Freshfield, 14th July 2013

The heatwave continues, and when we arrived at Freshfield station there were hordes of people getting off the train and heading down Victoria Road. We made a swift left turn onto College Path and took the footpath running through the houses to Blundell Avenue.

In the gardens we noticed a pretty Lace-cap Hydrangea, some yarn bombing on the corner of St Peter’s Avenue and a Blackbird on some unripe fallen cherries. At the electricity sub-station a passer-by pointed out a sign saying there was once a WWII army camp nearby, and the Chindits of the 13th Bn. of the King’s Liverpool regiment trained there before going out to Burma in 1942.

Near Sandfield farm we passed their asparagus fields – some had been harvested and some had rows of plants left to go to seed.

26 Freshfield asparagus fields

Along the dune footpaths we spotted our first caterpillars of the Cinnabar moth on Ragworts.

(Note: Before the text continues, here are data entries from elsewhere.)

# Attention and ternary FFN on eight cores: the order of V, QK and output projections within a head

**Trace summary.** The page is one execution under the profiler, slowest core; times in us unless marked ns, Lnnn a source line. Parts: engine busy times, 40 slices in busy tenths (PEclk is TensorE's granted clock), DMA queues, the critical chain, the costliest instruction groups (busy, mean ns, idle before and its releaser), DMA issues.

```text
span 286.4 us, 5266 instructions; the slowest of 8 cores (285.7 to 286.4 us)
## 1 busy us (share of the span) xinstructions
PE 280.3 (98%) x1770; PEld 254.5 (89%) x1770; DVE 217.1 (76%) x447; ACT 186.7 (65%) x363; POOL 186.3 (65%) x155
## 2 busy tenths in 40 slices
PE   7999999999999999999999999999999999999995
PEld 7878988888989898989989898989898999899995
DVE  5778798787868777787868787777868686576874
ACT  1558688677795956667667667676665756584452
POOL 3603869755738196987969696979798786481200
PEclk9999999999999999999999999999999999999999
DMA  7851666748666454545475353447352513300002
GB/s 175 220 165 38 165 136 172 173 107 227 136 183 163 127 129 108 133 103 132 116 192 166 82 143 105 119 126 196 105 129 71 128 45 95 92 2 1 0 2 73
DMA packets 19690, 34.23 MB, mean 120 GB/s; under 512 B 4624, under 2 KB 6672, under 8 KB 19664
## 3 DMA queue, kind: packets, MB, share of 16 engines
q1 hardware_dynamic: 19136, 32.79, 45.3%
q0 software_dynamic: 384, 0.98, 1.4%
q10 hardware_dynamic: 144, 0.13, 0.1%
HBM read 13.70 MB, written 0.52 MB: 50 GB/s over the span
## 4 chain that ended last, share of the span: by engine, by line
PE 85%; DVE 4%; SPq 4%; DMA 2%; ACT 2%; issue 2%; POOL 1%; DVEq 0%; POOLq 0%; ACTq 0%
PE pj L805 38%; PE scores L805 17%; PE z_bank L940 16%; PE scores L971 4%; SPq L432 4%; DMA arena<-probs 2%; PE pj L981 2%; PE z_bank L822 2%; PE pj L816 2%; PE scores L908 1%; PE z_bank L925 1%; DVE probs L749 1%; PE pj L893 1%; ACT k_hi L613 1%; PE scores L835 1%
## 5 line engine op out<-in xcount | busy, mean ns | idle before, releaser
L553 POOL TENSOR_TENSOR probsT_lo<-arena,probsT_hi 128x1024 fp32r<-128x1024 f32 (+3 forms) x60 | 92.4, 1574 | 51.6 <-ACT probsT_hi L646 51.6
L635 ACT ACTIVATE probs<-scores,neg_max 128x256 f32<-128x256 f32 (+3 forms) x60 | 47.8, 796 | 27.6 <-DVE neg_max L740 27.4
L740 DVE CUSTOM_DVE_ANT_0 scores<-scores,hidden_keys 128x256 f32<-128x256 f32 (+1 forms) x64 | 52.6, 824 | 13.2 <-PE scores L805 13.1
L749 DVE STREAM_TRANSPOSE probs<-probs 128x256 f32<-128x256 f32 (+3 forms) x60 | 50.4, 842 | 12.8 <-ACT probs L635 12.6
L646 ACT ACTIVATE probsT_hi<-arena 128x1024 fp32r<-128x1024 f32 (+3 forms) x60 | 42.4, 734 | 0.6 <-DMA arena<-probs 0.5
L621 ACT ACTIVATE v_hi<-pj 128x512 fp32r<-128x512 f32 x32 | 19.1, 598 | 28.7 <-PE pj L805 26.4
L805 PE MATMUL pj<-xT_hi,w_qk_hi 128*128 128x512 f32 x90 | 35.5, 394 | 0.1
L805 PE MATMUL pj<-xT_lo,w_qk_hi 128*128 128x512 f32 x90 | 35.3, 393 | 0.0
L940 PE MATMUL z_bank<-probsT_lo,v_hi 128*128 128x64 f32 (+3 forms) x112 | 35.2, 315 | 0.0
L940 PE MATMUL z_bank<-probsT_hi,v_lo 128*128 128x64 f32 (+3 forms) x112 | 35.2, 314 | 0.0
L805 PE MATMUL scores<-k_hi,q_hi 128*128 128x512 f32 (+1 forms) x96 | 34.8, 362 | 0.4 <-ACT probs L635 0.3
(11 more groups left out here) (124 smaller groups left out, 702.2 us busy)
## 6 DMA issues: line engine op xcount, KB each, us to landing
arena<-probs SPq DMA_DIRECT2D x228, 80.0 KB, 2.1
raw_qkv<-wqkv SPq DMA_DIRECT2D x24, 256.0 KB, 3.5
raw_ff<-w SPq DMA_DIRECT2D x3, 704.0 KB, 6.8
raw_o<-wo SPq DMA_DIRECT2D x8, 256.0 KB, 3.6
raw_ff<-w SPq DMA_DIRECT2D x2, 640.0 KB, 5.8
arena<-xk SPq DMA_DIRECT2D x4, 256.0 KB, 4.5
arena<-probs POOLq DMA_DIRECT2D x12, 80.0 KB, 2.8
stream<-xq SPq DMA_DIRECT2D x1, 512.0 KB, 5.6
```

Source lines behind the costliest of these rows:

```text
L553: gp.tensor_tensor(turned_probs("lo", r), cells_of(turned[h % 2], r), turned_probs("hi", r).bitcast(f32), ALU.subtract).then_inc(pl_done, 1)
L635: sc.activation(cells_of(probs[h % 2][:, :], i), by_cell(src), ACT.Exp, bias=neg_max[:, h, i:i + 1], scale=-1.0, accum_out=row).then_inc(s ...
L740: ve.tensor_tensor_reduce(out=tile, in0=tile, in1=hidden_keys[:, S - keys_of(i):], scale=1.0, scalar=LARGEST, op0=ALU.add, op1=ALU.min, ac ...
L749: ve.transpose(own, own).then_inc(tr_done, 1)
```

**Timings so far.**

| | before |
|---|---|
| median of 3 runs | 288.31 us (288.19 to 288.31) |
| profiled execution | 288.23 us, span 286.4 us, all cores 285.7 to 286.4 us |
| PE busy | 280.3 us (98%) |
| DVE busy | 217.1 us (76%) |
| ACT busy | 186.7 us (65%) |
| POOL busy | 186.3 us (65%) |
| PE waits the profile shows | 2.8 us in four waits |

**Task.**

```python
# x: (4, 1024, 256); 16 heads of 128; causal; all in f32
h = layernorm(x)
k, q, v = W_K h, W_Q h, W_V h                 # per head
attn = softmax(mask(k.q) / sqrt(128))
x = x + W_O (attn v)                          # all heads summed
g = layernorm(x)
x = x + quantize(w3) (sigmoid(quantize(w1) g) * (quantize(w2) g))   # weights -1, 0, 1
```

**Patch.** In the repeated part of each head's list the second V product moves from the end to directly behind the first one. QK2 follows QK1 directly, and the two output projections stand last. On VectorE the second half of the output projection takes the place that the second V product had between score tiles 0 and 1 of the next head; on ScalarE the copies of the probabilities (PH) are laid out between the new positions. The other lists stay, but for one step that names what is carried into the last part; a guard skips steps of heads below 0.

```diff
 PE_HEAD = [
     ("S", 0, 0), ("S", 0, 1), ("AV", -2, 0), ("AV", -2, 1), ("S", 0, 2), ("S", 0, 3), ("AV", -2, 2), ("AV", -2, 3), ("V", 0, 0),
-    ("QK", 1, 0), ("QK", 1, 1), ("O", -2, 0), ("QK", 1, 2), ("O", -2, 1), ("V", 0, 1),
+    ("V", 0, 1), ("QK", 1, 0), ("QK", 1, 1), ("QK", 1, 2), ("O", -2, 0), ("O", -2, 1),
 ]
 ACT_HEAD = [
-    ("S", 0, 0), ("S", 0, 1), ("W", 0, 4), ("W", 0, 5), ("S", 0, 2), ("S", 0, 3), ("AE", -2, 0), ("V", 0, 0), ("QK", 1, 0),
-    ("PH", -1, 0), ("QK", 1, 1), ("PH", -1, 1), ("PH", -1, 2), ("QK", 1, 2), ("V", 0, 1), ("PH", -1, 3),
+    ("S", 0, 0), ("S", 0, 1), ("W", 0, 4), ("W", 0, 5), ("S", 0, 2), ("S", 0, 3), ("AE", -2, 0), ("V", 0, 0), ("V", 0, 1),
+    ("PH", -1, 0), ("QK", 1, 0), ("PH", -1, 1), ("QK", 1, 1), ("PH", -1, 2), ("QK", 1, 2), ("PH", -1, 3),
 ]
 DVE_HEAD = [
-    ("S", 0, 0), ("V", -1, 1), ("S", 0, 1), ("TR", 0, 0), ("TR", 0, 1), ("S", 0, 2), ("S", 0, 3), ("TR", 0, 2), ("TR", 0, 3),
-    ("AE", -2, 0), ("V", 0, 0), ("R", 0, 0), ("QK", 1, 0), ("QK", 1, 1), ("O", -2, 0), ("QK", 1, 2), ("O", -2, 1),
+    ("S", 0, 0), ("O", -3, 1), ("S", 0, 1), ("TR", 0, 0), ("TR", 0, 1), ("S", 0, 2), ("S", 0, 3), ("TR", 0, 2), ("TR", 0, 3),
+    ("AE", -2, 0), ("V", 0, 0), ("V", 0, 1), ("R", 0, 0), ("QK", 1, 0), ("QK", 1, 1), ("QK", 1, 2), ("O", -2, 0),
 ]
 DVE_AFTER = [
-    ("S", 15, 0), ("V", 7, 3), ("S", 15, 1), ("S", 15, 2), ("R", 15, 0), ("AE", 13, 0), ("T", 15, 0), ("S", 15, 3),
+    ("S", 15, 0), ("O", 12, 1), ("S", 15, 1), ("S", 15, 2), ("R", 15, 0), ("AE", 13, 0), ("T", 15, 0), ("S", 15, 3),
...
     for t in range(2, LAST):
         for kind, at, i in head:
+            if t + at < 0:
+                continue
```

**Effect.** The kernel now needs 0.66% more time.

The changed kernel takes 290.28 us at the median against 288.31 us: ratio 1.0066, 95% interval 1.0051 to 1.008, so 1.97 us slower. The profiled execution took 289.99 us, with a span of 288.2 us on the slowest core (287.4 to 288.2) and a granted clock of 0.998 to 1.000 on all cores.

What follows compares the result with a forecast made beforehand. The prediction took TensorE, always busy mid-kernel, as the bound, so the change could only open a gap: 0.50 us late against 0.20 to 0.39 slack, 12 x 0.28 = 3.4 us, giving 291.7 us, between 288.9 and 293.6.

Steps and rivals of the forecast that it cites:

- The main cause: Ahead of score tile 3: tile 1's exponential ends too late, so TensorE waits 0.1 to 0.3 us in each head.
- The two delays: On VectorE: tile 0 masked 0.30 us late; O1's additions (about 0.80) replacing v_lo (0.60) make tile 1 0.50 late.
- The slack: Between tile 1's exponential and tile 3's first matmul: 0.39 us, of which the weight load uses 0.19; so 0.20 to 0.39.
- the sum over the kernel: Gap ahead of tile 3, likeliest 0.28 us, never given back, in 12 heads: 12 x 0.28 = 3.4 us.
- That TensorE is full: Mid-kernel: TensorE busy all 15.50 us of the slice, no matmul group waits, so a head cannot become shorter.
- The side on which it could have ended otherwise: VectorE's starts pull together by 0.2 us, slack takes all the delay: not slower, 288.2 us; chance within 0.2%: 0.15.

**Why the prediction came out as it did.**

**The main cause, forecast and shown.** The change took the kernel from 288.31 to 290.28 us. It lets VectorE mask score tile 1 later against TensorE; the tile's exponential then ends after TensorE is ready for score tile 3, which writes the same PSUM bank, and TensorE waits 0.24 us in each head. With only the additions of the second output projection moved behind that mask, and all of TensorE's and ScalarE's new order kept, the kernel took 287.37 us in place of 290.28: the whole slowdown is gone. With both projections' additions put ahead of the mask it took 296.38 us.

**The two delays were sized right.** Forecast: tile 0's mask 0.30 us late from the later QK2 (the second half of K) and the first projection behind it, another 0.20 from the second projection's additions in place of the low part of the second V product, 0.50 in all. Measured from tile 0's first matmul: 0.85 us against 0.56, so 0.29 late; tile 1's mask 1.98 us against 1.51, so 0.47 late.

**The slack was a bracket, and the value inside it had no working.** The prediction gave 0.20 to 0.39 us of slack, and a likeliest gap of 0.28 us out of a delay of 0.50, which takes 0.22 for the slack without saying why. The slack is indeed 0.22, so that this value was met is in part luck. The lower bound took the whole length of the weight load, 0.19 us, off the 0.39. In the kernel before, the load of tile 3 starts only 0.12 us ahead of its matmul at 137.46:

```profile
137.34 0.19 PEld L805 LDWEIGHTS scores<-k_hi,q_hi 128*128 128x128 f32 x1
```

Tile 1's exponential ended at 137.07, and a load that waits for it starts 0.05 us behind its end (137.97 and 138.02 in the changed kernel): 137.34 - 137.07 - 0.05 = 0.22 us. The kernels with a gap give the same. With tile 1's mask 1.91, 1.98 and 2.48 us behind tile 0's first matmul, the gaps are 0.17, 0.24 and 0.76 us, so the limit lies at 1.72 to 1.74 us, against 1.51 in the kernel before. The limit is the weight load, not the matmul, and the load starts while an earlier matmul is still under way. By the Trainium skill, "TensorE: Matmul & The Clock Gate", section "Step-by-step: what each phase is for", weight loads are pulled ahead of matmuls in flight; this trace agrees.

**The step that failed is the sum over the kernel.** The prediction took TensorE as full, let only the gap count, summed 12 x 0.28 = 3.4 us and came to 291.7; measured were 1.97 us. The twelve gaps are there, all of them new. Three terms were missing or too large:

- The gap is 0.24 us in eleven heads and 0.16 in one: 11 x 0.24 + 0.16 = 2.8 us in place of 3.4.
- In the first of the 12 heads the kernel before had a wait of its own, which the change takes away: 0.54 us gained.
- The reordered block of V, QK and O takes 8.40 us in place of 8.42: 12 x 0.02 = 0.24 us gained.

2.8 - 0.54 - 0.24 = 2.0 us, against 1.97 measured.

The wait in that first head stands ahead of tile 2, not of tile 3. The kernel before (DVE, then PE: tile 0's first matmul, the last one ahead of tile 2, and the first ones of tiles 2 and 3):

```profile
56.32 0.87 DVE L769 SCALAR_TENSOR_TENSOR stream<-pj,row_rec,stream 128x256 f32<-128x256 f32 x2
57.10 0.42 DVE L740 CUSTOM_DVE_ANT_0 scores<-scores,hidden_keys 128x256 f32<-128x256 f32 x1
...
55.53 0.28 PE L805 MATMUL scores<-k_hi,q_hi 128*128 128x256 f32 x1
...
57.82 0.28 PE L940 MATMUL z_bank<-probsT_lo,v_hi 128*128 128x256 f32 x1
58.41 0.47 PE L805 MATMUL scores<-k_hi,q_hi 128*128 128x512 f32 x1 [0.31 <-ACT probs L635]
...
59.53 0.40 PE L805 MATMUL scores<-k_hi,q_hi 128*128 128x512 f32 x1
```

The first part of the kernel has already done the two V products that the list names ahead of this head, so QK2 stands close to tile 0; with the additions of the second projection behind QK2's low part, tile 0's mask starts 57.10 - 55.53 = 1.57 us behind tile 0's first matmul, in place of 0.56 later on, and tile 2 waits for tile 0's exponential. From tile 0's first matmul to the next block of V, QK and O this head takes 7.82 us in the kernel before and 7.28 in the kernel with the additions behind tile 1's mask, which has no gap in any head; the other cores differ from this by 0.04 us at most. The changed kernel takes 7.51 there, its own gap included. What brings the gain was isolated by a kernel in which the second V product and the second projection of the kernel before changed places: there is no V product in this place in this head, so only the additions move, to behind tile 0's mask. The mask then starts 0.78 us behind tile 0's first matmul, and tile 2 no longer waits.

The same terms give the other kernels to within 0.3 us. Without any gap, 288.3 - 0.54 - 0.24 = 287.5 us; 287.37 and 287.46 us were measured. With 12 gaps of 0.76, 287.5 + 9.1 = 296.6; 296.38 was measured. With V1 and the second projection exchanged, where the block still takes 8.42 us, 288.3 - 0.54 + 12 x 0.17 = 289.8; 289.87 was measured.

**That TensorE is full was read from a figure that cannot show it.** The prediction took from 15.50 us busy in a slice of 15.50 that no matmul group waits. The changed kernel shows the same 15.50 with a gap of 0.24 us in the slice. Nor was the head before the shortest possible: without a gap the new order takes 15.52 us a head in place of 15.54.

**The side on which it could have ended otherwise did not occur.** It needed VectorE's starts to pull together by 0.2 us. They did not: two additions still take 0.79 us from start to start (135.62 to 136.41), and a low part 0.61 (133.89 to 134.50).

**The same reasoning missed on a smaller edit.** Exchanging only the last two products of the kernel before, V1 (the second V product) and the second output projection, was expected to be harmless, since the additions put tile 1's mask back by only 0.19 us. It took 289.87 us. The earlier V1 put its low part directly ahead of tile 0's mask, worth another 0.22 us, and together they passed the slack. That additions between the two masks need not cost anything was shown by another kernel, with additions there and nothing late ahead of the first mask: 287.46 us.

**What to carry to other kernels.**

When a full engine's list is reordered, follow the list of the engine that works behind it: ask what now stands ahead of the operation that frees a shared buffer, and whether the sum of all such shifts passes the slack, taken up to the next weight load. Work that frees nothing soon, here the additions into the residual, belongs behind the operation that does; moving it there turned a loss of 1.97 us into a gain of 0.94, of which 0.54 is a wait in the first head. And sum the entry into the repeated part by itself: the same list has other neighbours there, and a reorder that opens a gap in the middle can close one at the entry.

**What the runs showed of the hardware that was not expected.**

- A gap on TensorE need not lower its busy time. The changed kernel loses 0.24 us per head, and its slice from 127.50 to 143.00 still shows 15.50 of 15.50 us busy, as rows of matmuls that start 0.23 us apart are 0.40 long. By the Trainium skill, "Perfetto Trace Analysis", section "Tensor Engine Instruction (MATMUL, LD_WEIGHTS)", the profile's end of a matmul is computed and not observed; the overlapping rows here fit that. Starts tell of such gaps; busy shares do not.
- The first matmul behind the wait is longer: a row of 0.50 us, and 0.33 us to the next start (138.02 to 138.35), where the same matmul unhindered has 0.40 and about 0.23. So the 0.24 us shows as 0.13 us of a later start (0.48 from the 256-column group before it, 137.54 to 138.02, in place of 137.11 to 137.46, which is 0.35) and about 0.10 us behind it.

26 Freshfield caterpillars

The sun brought out butterflies, including a very small one like a Skipper, and we also spotted Meadow Brown, a Red Admiral and Common Blue. By the side of a large clearing, amongst the copious fluffy seeds of a poplar tree we spotted an insect dragging along a small dead grasshopper, perhaps an inch long (2.5cm). On this picture the grasshopper is at bottom right and its captor is at the top left, with two black shiny eyes.

26 Freshfield predator

We first thought it was a large ant, but on reflection it was probably a small parasitic wasp. It was tiny, about half an inch long (10 – 12 mm). When we got close it seemed to leap away, but it was quite determined to have its prey and found it again quite easily after we had picked it up and put it down again. Was the poor grasshopper not dead but just paralysed? Was it being dragged off to a burrow to become the live food for the wasp’s grub?

26 Freshfield grasshopper

We approached the Red Squirrel reserve from the south. We spotted a Treecreeper and Nuthatch, but the only squirrel we saw was one carved onto a bench.

26 Freshfield squirrel carving

We emerged onto the road by the pay booth and the public toilets. The crowds were bigger than ever, and there were cars queueing half way back to Freshfield Station. At £5 a car, it was a good day for the National Trust. Well done John for finding us a quiet walk on a busy day.